*** SUPPLIED RECORDS ***
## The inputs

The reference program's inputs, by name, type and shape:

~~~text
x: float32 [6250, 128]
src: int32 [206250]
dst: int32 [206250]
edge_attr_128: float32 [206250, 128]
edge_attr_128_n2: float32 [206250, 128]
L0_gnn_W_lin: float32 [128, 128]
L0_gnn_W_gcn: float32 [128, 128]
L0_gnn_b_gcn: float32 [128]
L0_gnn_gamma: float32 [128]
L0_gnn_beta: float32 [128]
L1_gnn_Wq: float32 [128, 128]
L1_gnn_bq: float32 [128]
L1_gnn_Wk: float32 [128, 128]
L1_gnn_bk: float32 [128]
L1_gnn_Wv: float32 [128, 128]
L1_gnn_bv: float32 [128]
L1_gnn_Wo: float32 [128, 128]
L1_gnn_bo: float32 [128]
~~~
***
Report each line in the data that holds the word "inputs".

### TASK RESULT
## The inputs
The reference program's inputs, by name, type and shape:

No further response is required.